The South has no cause to rise again. Its sun has yet to set.
I never tire of telling friends that India is akin to 28 distinct European nations inside a common border—society, lingo, business methods changing every few hundred miles—and not a homogeneous entity as is believed.
Ruchir Sharma’s Breakout Nations is unarguably an epoch-defining book—unusual for a comparative study of nations based on ground-level data collected from personal experience. On his conclusions about the Indian north and south, though, I beg to differ. A perceptive report by Zurich-based financial services group Credit Suisse titled Fresh Horses argues that between 2004-2008, almost every Indian state, with a handful of exceptions, saw a compounded annual rate of growth of over 9 per cent. Even West Bengal, a state run by Communists for three decades, grew 1.5-2 percentage points more than the national average for 1994-2003, making one wonder about the causality between governance and growth. South India—Andhra Pradesh, Tamil Nadu, Karnataka, Kerala and Pondicherry—has a combined state GDP of over $300 billion, securing it a place among the top 30 economies of the world, and contributes over 22 per cent of India’s GDP and 28 per cent of its employment. It also produces 38 per cent of India’s engineering graduates, 49 per cent of its medical graduates and 25 per cent of its post-graduates each year. The region also provides a higher-than-national average access to basic amenities, with close to 100 per cent electrification of its villages. While schools in UP teach ‘b for bomb’ and ‘c for chaaku’, where is the question of the north overtaking the south?
Barring Gujarat—competing less with the rest of India than with China—almost all states pale in comparison to south India on most metrics of investment and development. Between 2005 and 2010, private equity and venture capital funds invested nearly $10 billion in around 450 firms in the south, higher than any other region. Key investment sectors are IT/ITES, consumer finance, power and construction and engineering. TN has the largest auto and ancillary clusters as also ICT manufacturing and textiles; AP leads in pharma and ITES (IT-enabled services); Karnataka in software development, ITES, steel and ICT manufacturing; Kerala in tourism and healthcare. Each state’s share is between 10-30 per cent of the national revenue in their respective sectors. A shining example is Karnataka, which hosted a Global Investor Meet in 2010 that saw a staggering Rs 3.92 lakh crore of investment signed in 389 MOUs, about a quarter on which construction work has already begun in just two years. A remarkable sign despite the political uncertainty in the state.
The real challenge is one of governability and here almost all the states—with the exception of Gujarat, Bihar, Chhattisgarh and, more recently, Karnataka and Maharashtra—have nothing to write home about. In general, there is comparatively less strife, less violence, more discipline in, say, a Karnataka or a Tamil Nadu as compared to a UP or a Haryana. On governability, investors are wary of the absence of the basics in India. One, we follow common law more in procedure than in substance and contracts enforcement is laborious, painful and riddled with corruption. Second, very few in government (fewer still outside) are able to assure investors that a policy, once written, will stay good for the foreseeable future. Policy interpretation is always based on “show me the guy and I will show you the rule” and the same rule can be read into 180 degrees every which way, depending on who is on the other side! Further, litigation is constant with courts sometimes even turning around their own multi-bench judgements! Third, even sectors like power that have seen enormous reform since 2003 still require almost 20 statutory and non-statutory clearances before one can start a power plant! The license raj is still prevalent, albeit in mufti, or many a times in the form of the grabbing regulatory hand!

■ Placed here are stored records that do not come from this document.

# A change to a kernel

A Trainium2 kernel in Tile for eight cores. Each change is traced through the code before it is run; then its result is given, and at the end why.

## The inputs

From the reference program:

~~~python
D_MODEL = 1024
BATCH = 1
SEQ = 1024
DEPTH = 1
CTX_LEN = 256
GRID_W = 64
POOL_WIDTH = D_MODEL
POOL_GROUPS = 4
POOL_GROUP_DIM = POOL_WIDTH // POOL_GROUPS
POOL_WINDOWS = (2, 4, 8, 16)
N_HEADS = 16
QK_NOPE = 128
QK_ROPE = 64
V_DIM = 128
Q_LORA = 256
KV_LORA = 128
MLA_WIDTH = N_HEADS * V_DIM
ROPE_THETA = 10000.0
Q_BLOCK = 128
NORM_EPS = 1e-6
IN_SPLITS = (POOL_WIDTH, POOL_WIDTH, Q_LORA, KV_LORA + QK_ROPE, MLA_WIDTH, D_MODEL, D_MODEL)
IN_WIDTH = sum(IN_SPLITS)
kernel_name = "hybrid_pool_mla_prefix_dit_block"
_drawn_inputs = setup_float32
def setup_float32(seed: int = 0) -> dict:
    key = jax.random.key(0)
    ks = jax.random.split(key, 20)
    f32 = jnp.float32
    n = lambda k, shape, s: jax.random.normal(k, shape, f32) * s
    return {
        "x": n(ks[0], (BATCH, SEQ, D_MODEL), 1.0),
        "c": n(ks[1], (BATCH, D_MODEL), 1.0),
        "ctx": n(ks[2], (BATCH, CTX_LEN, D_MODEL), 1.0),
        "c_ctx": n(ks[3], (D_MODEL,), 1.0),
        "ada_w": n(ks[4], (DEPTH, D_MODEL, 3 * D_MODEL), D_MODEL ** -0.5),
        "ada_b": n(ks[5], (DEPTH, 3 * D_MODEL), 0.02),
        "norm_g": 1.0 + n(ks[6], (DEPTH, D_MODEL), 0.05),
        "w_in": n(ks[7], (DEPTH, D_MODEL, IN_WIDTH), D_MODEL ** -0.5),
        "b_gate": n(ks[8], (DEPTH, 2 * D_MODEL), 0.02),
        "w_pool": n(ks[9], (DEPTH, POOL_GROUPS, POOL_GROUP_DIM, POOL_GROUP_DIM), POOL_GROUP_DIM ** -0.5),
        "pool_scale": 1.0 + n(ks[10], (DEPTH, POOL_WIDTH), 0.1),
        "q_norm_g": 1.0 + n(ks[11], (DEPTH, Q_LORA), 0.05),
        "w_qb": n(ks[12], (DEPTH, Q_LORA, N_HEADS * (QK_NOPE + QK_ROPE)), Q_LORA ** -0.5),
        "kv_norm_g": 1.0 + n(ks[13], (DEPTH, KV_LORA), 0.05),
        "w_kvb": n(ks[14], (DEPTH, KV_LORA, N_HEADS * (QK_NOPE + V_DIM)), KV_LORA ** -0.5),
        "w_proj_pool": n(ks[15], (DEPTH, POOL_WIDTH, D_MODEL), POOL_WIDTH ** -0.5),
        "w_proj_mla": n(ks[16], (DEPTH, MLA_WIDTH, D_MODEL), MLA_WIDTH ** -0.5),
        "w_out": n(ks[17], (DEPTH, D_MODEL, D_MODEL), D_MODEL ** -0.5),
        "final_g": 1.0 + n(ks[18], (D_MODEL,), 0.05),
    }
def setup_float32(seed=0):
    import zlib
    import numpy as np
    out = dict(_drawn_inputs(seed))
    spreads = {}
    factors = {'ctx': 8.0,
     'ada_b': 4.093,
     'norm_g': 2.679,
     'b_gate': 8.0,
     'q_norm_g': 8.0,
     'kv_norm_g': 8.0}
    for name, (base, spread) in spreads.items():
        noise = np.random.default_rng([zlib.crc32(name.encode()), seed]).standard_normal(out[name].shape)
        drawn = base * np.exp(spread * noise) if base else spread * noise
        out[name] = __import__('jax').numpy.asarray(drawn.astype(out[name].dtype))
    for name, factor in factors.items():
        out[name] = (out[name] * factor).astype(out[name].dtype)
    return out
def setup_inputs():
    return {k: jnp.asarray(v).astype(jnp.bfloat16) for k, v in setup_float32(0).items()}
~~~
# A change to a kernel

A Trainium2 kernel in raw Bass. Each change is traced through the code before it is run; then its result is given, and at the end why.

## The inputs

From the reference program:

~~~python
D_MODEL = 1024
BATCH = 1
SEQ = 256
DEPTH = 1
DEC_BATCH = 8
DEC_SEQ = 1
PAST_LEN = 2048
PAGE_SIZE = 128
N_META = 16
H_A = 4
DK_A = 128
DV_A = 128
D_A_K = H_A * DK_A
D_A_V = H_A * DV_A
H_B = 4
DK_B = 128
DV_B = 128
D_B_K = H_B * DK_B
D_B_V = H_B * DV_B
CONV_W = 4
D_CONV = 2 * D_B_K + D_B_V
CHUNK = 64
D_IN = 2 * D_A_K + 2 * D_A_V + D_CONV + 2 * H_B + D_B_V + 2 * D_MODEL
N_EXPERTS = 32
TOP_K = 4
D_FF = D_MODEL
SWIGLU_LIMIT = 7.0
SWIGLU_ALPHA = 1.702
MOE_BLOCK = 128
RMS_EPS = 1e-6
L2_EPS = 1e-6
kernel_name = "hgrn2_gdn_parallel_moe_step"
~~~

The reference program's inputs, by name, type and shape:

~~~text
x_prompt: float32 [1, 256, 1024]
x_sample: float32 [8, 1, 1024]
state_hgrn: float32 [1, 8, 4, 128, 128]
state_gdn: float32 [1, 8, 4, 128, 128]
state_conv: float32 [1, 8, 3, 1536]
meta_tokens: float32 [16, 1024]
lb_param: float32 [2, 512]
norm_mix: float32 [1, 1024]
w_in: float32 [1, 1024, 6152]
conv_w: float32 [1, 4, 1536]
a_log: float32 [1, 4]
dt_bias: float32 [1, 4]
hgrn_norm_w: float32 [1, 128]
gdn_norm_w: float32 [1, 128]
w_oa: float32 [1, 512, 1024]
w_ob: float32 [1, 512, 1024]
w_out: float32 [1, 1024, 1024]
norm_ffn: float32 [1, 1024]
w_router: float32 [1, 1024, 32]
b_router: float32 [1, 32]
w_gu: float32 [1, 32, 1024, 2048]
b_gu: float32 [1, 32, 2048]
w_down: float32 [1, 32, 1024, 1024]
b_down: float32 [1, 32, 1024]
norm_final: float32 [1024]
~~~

In all these (and other) aspects of governability, the difference between the south and the north is, in general, one of degree. Though in a few exceptional cases, it’s one of kind too: southern governments are seen by industry and investors as more reasonable, less capricious or rapacious and more understanding—with, regrettably, some honourable exceptions. Without question or qualification, though, the role model for states remains Gujarat on the investment, manufacturing and industry fronts. Kerala wears that aspired-to mantle on the grounds of its social indicators. Gujarat has shown that strong, decisive leadership has a causal effect on economic growth. It has spurred inter-state competition for investment. That will be good for the country as a whole.
Lastly, though, let us not forget that Rajnikanth, who can make even a website work without the Internet powering it, is with the south. Now, now, come on, does the north really think it can still beat the south? Silly rascals.